Приехав домой, Пьер отдал приказание своему все знающему, все умеющему, известному всей Москве кучеру Евстафьевичу о том, что он в ночь едет в Можайск к войску и чтобы туда были высланы его верховые лошади. Все это не могло быть сделано в тот же день, и потому, по представлению Евстафьевича, Пьер должен был отложить свой отъезд до другого дня, с тем чтобы дать время подставам выехать на дорогу.
24 го числа прояснело после дурной погоды, и в этот день после обеда Пьер выехал из Москвы. Ночью, переменя лошадей в Перхушкове, Пьер узнал, что в этот вечер было большое сражение. Рассказывали, что здесь, в Перхушкове, земля дрожала от выстрелов. На вопросы Пьера о том, кто победил, никто не мог дать ему ответа. (Это было сражение 24 го числа при Шевардине.) На рассвете Пьер подъезжал к Можайску.
Все дома Можайска были заняты постоем войск, и на постоялом дворе, на котором Пьера встретили его берейтор и кучер, в горницах не было места: все было полно офицерами.
В Можайске и за Можайском везде стояли и шли войска. Казаки, пешие, конные солдаты, фуры, ящики, пушки виднелись со всех сторон. Пьер торопился скорее ехать вперед, и чем дальше он отъезжал от Москвы и чем глубже погружался в это море войск, тем больше им овладевала тревога беспокойства и не испытанное еще им новое радостное чувство. Это было чувство, подобное тому, которое он испытывал и в Слободском дворце во время приезда государя, – чувство необходимости предпринять что то и пожертвовать чем то. Он испытывал теперь приятное чувство сознания того, что все то, что составляет счастье людей, удобства жизни, богатство, даже самая жизнь, есть вздор, который приятно откинуть в сравнении с чем то… С чем, Пьер не мог себе дать отчета, да и ее старался уяснить себе, для кого и для чего он находит особенную прелесть пожертвовать всем.
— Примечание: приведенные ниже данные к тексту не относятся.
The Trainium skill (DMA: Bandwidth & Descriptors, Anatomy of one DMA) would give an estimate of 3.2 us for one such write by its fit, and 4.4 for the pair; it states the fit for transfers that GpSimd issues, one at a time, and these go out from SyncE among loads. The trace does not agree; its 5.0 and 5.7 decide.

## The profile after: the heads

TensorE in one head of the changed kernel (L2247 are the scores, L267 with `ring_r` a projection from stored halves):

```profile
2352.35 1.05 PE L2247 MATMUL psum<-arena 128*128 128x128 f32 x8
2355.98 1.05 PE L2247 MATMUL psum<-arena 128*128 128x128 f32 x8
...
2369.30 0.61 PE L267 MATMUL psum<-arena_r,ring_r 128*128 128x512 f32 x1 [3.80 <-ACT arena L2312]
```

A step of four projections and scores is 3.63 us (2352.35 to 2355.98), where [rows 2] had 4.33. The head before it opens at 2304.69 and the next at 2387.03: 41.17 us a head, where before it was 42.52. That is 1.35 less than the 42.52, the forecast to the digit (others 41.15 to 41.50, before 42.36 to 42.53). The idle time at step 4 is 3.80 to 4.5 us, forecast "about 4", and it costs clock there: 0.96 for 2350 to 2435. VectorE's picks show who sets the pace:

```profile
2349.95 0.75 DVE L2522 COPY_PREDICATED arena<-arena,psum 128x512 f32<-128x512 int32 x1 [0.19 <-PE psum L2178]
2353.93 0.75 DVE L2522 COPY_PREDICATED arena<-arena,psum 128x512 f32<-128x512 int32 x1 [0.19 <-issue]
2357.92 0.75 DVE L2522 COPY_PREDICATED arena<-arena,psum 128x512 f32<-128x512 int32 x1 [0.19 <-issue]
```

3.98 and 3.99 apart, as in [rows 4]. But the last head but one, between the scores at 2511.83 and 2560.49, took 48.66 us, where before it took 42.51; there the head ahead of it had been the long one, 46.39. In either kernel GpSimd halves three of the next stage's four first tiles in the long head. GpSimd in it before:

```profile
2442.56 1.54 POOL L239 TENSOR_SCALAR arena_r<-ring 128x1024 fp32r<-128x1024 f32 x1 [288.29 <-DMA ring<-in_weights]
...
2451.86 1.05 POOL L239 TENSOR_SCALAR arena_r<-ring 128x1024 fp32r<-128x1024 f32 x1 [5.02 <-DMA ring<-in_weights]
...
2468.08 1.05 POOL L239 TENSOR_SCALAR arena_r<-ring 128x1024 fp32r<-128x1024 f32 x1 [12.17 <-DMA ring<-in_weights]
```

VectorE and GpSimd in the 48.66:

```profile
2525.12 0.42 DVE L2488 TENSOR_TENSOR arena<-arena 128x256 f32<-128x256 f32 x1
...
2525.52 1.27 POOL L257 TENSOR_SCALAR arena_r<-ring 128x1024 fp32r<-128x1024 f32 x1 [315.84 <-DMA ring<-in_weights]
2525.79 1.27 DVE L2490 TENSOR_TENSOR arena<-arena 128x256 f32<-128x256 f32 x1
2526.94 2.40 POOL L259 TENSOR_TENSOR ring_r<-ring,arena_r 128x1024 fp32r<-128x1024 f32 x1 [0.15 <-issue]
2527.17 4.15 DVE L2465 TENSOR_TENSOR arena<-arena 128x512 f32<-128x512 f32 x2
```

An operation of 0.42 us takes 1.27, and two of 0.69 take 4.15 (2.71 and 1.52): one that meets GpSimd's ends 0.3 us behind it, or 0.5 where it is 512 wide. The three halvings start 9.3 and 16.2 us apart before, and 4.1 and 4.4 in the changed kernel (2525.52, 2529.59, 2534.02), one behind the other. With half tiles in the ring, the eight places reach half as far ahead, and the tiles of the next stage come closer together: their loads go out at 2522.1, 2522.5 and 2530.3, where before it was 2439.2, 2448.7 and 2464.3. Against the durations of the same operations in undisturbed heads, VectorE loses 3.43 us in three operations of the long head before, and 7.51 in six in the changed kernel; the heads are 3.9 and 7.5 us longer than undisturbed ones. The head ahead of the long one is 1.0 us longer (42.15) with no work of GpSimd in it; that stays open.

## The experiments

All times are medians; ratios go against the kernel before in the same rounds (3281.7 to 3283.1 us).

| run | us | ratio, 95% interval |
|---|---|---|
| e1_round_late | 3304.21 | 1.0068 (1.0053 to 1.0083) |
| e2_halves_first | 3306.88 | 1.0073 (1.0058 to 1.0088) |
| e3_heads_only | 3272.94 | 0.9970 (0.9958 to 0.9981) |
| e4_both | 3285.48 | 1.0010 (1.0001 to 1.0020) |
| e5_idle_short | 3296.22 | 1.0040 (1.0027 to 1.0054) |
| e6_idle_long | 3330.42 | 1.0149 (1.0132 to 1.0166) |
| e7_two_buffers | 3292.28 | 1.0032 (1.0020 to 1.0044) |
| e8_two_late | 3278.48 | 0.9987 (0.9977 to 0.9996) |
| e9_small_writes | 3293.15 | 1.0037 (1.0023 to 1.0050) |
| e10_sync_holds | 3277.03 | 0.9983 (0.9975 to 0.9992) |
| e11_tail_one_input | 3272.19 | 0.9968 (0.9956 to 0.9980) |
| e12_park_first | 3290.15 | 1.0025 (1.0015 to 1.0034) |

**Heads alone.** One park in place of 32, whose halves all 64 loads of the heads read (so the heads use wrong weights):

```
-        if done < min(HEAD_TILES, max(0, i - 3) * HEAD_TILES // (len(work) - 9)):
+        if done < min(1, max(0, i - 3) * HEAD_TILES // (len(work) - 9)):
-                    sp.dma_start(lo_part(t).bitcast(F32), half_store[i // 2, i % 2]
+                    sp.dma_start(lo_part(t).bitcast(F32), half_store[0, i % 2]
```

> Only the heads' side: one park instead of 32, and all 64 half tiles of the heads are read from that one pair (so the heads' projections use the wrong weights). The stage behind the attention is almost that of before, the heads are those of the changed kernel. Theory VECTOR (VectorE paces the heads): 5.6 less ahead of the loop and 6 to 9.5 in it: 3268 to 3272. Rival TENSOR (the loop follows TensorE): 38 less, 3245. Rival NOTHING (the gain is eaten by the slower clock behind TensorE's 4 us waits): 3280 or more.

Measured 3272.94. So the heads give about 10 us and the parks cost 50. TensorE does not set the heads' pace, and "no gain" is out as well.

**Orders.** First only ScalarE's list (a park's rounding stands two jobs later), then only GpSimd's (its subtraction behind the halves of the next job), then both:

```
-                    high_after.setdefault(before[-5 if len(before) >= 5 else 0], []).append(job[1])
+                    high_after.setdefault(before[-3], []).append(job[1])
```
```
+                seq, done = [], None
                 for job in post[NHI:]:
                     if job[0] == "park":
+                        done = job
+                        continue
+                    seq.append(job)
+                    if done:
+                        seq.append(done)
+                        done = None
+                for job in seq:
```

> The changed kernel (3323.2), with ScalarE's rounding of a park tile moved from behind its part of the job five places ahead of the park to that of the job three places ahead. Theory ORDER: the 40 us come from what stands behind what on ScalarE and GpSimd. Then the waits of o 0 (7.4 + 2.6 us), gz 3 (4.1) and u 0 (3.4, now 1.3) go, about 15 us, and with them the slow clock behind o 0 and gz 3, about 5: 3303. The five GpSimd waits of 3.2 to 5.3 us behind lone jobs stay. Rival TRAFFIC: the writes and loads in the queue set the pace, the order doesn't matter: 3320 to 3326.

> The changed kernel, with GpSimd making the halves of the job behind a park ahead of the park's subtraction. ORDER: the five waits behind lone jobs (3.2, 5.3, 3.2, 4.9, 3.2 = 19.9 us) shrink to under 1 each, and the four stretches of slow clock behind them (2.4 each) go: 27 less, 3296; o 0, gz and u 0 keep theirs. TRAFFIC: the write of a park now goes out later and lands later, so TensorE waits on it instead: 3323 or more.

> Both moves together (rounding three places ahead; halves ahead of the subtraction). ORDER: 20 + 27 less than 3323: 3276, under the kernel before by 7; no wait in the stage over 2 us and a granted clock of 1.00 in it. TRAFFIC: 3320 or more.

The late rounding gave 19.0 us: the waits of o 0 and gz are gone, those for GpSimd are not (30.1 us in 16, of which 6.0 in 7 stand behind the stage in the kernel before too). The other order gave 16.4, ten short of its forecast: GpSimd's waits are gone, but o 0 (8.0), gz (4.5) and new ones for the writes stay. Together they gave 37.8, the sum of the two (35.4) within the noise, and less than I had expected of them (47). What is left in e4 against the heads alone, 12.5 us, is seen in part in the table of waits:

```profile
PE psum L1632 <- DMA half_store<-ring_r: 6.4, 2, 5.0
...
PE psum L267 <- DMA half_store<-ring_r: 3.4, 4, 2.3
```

Его не занимало то, для чего он хочет жертвовать, но самое жертвование составляло для него новое радостное чувство.


24 го было сражение при Шевардинском редуте, 25 го не было пущено ни одного выстрела ни с той, ни с другой стороны, 26 го произошло Бородинское сражение.
Для чего и как были даны и приняты сражения при Шевардине и при Бородине? Для чего было дано Бородинское сражение? Ни для французов, ни для русских оно не имело ни малейшего смысла. Результатом ближайшим было и должно было быть – для русских то, что мы приблизились к погибели Москвы (чего мы боялись больше всего в мире), а для французов то, что они приблизились к погибели всей армии (чего они тоже боялись больше всего в мире). Результат этот был тогда же совершении очевиден, а между тем Наполеон дал, а Кутузов принял это сражение.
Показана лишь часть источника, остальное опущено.